ArrowModel Blog

Agile Scoring



Agile Scoring Blog



Predictive Modeling from the Trenches


Receiver Operating Characteristic
Feb 23, 2007 | /jeff | Link

ROC curves were first used during World War II to graphically show the separation of radar signals from background noise. They are commonly used to graphically show the added value of any predictive model. To plot the receiver operating characteristic, or ROC curve, one plots B(s) vs. G(s) for all values of s. This curve goes from (0, 0) to (1, 1). The curve of an ideal model (complete separation) goes through (0, 1), while the curve of a totally useless model (no separation) is a straight diagonal line. The curve looks like a banana, hence the nickname banana chart.

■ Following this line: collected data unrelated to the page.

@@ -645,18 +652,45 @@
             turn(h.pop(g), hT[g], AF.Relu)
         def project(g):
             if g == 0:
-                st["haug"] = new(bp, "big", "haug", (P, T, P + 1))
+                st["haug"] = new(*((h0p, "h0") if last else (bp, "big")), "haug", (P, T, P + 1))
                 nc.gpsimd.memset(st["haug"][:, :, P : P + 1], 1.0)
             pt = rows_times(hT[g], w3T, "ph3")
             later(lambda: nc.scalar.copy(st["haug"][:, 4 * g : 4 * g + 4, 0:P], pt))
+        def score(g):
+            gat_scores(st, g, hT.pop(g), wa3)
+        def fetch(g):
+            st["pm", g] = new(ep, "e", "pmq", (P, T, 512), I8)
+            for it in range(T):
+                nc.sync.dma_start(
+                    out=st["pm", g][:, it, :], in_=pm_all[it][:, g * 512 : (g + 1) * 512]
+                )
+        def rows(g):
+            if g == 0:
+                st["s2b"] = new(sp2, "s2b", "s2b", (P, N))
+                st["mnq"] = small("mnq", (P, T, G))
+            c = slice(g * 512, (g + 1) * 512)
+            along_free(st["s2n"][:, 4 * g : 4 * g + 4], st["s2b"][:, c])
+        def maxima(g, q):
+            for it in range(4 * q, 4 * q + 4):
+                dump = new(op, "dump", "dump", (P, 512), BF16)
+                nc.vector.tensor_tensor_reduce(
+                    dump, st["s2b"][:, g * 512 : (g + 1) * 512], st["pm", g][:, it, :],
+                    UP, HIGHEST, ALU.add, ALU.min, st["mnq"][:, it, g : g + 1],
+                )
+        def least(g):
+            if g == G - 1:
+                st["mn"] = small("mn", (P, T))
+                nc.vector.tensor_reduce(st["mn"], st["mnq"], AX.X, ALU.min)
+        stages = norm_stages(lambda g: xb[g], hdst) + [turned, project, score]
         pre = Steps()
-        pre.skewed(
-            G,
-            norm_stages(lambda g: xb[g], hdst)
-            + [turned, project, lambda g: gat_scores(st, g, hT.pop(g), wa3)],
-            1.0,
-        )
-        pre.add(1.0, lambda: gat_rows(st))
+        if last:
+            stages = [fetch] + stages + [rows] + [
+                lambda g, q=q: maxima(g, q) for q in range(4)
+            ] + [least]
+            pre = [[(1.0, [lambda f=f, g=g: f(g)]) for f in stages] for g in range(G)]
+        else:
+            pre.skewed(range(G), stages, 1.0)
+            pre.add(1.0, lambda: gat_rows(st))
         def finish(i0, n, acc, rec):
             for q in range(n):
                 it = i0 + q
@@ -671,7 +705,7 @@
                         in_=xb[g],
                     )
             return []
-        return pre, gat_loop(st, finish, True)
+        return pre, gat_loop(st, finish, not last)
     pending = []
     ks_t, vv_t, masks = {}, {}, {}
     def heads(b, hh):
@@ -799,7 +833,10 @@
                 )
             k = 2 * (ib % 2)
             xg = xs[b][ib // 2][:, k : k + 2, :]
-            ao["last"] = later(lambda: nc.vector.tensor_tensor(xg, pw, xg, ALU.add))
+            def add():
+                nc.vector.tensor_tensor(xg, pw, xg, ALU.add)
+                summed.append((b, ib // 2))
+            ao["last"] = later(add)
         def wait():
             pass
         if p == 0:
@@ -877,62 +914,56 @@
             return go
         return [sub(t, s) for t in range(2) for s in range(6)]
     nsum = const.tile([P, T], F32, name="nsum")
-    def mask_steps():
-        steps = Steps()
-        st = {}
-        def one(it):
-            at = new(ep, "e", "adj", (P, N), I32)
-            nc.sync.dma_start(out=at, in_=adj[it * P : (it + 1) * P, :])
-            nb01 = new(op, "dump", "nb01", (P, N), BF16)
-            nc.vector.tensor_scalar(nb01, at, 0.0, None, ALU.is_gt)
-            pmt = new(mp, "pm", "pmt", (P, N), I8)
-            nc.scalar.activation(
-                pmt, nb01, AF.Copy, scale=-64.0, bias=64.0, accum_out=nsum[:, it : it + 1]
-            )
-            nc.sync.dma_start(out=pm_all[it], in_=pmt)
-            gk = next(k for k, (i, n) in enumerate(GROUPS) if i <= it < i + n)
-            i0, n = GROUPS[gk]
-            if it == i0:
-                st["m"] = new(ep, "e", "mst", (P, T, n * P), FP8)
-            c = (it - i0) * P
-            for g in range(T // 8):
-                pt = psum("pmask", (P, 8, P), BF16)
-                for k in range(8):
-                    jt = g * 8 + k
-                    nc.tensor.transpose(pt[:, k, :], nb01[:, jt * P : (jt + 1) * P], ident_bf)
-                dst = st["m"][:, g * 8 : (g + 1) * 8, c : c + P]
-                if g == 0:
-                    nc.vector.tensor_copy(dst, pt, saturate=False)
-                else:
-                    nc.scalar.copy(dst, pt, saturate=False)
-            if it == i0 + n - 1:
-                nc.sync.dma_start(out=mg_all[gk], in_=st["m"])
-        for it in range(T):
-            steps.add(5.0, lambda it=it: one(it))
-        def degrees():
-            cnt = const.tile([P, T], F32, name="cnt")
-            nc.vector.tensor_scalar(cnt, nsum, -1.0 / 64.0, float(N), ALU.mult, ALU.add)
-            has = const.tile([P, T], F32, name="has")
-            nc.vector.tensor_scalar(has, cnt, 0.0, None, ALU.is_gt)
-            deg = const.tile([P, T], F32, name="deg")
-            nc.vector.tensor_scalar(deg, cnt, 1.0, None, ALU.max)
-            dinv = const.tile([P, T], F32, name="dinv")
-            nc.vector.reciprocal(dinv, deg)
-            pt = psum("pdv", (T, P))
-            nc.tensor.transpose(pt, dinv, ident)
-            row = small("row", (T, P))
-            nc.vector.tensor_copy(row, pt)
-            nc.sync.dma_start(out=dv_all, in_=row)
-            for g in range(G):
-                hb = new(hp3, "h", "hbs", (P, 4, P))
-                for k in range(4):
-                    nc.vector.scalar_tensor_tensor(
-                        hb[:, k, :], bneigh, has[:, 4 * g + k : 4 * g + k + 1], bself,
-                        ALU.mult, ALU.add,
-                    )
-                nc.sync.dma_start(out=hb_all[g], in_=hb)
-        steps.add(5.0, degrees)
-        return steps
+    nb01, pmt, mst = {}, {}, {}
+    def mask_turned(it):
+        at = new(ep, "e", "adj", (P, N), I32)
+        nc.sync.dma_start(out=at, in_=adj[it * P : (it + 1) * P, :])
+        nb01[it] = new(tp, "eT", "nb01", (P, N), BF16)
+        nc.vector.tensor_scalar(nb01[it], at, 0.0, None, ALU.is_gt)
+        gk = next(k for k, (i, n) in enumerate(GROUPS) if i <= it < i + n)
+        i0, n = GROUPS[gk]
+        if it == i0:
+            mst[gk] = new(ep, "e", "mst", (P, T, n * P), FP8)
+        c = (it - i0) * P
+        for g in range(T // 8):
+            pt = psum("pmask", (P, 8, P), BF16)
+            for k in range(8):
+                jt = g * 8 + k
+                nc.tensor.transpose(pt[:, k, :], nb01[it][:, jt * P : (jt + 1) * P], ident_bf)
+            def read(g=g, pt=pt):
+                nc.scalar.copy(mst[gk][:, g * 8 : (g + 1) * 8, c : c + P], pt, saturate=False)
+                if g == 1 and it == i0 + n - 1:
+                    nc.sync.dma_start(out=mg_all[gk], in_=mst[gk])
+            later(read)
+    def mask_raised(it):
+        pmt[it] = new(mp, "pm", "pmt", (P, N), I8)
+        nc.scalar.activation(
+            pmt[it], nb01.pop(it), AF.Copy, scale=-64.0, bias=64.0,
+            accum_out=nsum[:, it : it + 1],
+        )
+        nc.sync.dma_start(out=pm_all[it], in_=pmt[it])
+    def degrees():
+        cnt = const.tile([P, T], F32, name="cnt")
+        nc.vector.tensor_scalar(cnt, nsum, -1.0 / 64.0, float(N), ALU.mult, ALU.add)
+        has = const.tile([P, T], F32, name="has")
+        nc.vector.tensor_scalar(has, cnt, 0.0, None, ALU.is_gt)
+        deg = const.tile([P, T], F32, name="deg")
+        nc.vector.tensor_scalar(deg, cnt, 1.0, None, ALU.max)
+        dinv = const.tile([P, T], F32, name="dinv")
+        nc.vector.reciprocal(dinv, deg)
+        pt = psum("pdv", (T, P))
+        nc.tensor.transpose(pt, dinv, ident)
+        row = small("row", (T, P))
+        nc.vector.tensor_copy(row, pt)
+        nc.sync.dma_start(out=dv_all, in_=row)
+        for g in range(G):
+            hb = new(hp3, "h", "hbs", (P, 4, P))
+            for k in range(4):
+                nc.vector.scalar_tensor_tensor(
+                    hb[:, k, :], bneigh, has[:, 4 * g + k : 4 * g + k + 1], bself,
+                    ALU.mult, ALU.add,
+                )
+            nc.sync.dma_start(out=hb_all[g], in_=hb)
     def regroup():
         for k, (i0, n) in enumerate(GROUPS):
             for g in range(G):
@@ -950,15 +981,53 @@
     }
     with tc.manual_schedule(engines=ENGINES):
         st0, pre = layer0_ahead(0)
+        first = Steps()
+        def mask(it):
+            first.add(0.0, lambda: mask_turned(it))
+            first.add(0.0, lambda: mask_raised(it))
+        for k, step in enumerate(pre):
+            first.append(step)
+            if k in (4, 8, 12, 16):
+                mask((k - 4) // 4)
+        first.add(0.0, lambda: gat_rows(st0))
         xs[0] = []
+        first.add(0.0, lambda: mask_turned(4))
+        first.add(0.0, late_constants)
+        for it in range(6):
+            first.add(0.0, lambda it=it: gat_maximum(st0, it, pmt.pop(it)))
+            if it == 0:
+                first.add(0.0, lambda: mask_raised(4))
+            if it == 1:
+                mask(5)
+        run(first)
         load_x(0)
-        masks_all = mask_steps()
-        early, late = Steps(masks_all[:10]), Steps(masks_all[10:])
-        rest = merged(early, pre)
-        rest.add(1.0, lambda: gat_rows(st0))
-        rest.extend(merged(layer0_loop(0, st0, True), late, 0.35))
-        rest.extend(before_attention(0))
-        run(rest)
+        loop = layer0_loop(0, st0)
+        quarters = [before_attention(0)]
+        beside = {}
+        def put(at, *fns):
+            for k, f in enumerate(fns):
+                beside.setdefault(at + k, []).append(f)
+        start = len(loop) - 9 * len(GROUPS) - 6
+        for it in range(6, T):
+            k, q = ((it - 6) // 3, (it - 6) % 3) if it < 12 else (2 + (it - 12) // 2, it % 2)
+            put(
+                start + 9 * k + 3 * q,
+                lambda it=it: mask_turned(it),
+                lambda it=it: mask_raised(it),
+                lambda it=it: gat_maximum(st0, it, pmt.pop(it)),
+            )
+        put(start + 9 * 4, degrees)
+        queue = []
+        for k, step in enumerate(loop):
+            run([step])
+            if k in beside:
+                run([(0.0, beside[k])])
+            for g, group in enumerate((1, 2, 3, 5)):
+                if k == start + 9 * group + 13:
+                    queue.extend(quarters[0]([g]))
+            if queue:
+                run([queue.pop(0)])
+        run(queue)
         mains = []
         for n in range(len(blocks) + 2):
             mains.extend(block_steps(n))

Very strong separation Weak separation
Excellent model Mediocre model

The KS query from this post can be easily modified to return coordinates of the points on the ROC curve:

SELECT s
     , cdf.b "Sensitivity"
     , cdf.g "1-Specificity"
FROM ( SELECT a.s                                          "s"
            , SUM(distr.bad_cnt) /
              ( SELECT COUNT(*) FROM t WHERE outcome = 1 ) "b"
            , SUM(distr.good_cnt) /
              ( SELECT COUNT(*) FROM t WHERE outcome = 0 ) "g"
       FROM ( SELECT DISTINCT s FROM t ) a
       JOIN (
              SELECT s                "s"
                   , SUM(outcome)     "bad_cnt"
                   , SUM(1 - outcome) "good_cnt"
              FROM t
              GROUP BY s 
            ) distr
         ON distr.s <= a.s
         GROUP BY a.s 
     ) cdf
;

In the context of an ROC plot, B(s) is often called sensitivity or true positive fraction, and G(s) is called 1-specificity or false positive fraction.